We’ve discussed this question before, but it’s worth repeating: There is no single reason for this year’s low national television ratings, and baseball is not alone in seeing fewer viewers tune in.

You can blame pandemic sports fatigue (the NBA and NHL playoffs both ended less than a month before the World Series), you can blame baseball’s aging audience, you can blame a lack of national stars, you can blame the dominance of streaming/social media, you can blame the modern homer- and strikeout-happy aesthetics of the game, you can blame multiple cheating scandals involving World Series winners, you can blame the shrinking numbers of broadcast television in general.

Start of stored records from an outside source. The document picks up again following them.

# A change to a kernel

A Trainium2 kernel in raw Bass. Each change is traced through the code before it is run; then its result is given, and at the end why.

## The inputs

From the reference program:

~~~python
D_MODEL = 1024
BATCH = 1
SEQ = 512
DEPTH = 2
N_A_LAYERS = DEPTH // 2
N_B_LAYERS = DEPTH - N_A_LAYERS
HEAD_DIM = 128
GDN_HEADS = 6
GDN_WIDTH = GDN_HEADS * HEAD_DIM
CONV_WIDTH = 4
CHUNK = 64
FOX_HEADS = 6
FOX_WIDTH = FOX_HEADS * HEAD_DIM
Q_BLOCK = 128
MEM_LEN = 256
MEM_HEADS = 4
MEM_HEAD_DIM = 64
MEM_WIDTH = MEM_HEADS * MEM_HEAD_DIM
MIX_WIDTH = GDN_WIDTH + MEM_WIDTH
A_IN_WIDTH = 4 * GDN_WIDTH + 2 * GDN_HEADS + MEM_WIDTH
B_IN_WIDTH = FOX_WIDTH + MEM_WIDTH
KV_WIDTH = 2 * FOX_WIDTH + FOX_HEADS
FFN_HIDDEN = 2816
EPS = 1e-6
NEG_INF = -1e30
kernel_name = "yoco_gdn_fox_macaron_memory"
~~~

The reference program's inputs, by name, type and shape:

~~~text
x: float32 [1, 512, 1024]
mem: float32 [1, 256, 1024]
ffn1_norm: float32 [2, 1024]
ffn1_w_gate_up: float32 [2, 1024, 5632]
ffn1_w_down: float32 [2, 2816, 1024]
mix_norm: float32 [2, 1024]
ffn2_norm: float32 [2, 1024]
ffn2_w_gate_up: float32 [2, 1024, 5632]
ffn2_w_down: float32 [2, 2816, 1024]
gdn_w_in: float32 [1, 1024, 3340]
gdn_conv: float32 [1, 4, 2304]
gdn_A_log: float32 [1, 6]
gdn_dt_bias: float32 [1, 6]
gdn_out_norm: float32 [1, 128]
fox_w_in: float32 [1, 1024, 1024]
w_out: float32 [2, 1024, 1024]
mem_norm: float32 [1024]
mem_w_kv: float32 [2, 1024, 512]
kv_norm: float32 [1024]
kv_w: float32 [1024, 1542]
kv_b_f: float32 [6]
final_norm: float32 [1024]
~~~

You just have to remember the reason is never only something like “baseball is dying” or “the NBA got too political.”

Odds are MLB wished it had better national ratings; if MLB commissioner Rob Manfred could wave a magic wand and gets Super Bowl numbers for every game, he would. However, national television ratings are just one measure of a sport’s health, especially in a sport that is being increasingly identified as a regional product, with casual fans valuing their own team over following national stars.

If MLB were really facing a ratings crisis, the New York Mets wouldn’t be in the process of being sold at a valuation of $2.4 billion despite a pandemic that is hammering the league’s revenue. MLB’s owners are going to be just fine.